Sunday, December 13, 2009

Bosque del Apache II

Although Bosque is better known for the large winter migrant concentrations of Sand Hill Cranes and Snow Geese, there are other winged creatures that are considered locals, but not less spectacular. This White-Crowned Sparrow was photographed on the grounds of the Refuge Headquarters. Its range is widespread and also seen back East. It is one of those beautiful little birds that receive little attention due their abundance

The second day that I was there, I happened to go to one of the observation decks with my camera. All of a sudden a Ring-necked Pheasant flew from left to right and I was lucky to be at the right place, at the right time, with the right light conditions and with the camera settings correct for capturing the image below.

My first encounter with Gambel’s Quails. These are very shy and not easy to photograph but at Bosque’s Headquarters, there is a cactus garden where these birds are easily seen with a bit of patience.

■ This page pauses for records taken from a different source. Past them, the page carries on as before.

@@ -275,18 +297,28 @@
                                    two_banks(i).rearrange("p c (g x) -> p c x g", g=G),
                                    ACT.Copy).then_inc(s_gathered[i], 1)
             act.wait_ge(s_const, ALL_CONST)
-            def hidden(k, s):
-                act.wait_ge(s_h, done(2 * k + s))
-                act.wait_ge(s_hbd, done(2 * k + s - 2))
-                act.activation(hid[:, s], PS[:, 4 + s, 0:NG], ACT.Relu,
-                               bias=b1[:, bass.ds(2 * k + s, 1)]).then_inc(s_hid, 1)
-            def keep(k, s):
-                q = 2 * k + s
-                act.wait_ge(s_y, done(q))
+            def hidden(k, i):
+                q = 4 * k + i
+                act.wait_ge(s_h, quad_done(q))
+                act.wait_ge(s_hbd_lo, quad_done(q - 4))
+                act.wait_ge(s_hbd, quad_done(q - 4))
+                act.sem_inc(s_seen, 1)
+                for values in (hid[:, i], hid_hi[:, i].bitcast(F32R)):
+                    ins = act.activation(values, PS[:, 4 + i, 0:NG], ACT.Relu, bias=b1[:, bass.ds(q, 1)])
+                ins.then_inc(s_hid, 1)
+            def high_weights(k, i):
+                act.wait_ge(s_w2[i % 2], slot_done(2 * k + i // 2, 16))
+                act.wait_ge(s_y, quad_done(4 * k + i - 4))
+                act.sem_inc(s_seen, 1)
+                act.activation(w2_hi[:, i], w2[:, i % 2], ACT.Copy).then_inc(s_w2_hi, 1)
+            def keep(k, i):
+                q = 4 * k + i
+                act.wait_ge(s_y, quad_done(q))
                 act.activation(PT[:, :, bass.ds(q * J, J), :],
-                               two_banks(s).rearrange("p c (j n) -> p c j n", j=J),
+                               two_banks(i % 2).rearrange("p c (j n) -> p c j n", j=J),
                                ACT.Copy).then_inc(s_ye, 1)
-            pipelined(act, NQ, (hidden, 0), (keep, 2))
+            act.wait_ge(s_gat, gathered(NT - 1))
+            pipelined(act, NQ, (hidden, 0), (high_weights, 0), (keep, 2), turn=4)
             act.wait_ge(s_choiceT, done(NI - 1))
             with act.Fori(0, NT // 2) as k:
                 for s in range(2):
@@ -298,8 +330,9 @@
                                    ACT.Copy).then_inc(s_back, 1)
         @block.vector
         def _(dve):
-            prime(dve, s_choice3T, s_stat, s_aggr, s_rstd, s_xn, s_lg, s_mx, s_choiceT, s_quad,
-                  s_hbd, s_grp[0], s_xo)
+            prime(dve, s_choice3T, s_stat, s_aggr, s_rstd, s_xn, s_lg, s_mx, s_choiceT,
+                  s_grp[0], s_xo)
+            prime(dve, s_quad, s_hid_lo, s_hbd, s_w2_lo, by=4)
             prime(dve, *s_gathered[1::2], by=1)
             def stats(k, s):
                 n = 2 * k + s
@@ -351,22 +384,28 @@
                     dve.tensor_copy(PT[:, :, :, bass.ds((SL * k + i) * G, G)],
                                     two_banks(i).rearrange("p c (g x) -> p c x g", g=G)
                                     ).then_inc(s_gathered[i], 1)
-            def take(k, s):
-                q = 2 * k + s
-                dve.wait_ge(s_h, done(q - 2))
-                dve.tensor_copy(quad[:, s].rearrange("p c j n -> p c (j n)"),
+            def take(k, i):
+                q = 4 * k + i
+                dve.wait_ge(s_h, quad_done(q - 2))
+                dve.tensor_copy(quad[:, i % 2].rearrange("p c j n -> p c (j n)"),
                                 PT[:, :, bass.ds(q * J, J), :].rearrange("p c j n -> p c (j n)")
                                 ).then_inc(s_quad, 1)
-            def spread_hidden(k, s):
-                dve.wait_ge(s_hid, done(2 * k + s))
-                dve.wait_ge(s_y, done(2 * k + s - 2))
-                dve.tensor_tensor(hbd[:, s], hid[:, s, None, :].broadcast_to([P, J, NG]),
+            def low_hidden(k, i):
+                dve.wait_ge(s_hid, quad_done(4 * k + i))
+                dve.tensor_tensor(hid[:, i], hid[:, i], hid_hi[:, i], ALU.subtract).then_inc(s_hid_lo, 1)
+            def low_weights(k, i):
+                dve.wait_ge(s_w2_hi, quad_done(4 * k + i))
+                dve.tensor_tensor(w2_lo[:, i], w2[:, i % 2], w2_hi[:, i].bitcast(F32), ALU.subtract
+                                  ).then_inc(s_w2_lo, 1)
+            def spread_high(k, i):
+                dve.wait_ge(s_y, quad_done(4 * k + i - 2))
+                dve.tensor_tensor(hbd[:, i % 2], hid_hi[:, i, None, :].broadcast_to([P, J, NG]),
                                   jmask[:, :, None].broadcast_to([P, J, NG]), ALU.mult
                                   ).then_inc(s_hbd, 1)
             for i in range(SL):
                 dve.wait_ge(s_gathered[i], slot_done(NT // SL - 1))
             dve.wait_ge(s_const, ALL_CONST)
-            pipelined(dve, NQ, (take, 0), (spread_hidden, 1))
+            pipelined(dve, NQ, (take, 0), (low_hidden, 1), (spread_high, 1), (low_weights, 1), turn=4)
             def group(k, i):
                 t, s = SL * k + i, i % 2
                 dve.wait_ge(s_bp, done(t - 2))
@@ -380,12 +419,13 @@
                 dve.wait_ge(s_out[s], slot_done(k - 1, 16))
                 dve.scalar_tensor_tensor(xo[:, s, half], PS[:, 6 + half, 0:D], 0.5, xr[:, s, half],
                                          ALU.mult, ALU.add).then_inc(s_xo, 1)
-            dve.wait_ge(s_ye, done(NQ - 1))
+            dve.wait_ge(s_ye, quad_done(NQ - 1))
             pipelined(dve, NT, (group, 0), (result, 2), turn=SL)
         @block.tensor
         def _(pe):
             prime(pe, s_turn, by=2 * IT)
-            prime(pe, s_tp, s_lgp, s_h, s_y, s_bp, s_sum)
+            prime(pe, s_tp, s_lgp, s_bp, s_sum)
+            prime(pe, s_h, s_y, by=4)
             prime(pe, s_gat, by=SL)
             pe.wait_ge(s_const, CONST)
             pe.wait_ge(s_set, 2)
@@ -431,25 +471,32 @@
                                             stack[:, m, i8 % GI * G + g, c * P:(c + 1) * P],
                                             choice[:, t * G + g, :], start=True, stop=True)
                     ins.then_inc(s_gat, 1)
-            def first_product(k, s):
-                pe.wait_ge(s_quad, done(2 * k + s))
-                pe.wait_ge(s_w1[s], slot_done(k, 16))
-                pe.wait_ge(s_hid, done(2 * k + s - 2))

The seem to follow trails and where there is a clearing, they can be photographed. Above is a male, which as in most occasions among birds, are better dressed than the females.

The female Gambel’s Quail is less colorful but also wears a tuft of feathers on the head. These
birds are abundant in the Southwest in desert and canyon areas.

One day we found a long-eared owl perched on a tree next to the road. This owl appeared to have no fear of humans and could be easily approached. First saw the owl one early morning and when I returned in mid-afternoon, it was still perched in the same location. I am sure this was the most photographed bird in the park that day.

The Canyon Towhee was also a new bird for me. It is kind of a non-descript bird or rather not exotic. But as all towhees makes a living searching for food in the underbrush.

This image of a warbler perched on a dried up thistle seems ideal for use as a Christmas
postcard. I do not know its name, so please me know if you know what it is.

During the winter months, the abundance of wildlife at the park attracts digital hunters by the hundreds. They can be seen all over the refuge with their big telephotos but it appears
that the birds s are not concerned with these optical hunters. I was surfing the web earlier and there are hundreds of posting by photographers from all over the world who visited in November.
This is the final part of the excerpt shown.